BEGIN

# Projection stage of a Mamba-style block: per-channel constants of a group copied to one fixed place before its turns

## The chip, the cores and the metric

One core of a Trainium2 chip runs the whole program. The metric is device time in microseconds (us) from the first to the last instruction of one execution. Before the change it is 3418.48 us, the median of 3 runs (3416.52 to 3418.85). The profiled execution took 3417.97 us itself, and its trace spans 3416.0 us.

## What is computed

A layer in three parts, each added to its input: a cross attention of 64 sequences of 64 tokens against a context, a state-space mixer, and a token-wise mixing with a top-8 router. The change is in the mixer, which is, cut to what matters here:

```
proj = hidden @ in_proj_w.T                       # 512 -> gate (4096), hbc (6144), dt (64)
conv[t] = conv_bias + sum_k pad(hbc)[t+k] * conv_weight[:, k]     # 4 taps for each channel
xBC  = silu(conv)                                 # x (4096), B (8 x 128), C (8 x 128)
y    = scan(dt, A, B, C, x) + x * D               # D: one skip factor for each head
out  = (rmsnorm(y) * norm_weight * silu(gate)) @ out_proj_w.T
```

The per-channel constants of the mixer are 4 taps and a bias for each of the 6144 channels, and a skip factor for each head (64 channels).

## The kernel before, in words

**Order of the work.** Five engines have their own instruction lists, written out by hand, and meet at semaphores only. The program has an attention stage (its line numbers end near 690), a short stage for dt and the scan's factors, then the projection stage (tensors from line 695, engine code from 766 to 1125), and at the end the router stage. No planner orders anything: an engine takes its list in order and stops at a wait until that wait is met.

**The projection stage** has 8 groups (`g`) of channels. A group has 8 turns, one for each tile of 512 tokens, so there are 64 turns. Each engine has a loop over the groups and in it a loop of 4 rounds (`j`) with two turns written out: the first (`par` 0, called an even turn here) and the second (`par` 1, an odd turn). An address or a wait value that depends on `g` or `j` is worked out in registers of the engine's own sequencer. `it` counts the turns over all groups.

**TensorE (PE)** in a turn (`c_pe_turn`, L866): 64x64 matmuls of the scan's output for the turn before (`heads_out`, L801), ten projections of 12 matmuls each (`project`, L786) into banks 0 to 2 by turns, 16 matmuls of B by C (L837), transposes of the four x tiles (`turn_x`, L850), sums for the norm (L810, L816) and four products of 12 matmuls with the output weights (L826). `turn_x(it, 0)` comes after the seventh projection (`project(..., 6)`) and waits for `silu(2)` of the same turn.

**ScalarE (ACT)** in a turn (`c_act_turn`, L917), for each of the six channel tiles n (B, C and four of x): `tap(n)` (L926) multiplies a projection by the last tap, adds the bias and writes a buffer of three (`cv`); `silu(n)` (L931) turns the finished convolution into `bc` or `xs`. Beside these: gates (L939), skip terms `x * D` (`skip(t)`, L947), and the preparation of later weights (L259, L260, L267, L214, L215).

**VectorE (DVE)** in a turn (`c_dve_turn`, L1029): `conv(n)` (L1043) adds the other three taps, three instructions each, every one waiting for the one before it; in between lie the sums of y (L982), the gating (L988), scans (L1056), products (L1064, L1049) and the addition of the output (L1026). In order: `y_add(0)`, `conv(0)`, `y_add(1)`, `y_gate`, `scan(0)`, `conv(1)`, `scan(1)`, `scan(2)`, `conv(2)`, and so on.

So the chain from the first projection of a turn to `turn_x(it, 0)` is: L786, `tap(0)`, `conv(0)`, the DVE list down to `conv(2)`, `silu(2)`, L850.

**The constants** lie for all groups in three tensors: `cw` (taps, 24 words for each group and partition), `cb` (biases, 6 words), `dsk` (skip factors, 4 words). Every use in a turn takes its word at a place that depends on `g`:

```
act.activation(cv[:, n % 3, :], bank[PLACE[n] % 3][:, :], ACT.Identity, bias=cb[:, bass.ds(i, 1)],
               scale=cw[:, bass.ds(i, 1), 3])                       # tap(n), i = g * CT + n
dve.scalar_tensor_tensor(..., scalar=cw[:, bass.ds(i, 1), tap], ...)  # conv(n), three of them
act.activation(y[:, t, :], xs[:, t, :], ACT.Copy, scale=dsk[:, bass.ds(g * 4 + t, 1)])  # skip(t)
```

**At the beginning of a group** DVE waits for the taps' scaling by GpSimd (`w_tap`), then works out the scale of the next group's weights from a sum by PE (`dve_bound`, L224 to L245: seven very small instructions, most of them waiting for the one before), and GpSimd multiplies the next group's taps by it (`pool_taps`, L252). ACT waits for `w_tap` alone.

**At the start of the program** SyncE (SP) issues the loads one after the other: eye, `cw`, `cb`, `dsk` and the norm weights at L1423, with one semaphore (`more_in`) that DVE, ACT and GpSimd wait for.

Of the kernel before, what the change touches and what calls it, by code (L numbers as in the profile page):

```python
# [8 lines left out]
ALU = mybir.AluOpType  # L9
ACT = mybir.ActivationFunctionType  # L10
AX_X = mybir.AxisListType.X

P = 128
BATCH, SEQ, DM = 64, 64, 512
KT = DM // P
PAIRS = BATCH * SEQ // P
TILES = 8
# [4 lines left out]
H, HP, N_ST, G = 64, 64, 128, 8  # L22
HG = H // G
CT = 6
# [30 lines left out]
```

END

What to work on:
Lines from the records above that hold "silu" are the ones to list.

Expected output:
xBC  = silu(conv)                                 # x (4096), B (8 x 128), C (8 x 128)
out  = (rmsnorm(y) * norm_weight * silu(gate)) @ out_proj_w.T
**TensorE (PE)** in a turn (`c_pe_turn`, L866): 64x64 matmuls of the scan's output for the turn before (`heads_out`, L801), ten projections of 12 matmuls each (`project`, L786) into banks 0 to 2 by turns, 16 matmuls of B by C (L837), transposes of the four x tiles (`turn_x`, L850), sums for the norm (L810, L816) and four products of 12 matmuls with the output weights (L826). `turn_x(it, 0)` comes after the seventh projection (`project(..., 6)`) and waits for `silu(2)` of the same turn.
**ScalarE (ACT)** in a turn (`c_act_turn`, L917), for each of the six channel tiles n (B, C and four of x): `tap(n)` (L926) multiplies a projection by the last tap, adds the bias and writes a buffer of three (`cv`); `silu(n)` (L931) turns the finished convolution into `bc` or `xs`. Beside these: gates (L939), skip terms `x * D` (`skip(t)`, L947), and the preparation of later weights (L259, L260, L267, L214, L215).
So the chain from the first projection of a turn to `turn_x(it, 0)` is: L786, `tap(0)`, `conv(0)`, the DVE list down to `conv(2)`, `silu(2)`, L850.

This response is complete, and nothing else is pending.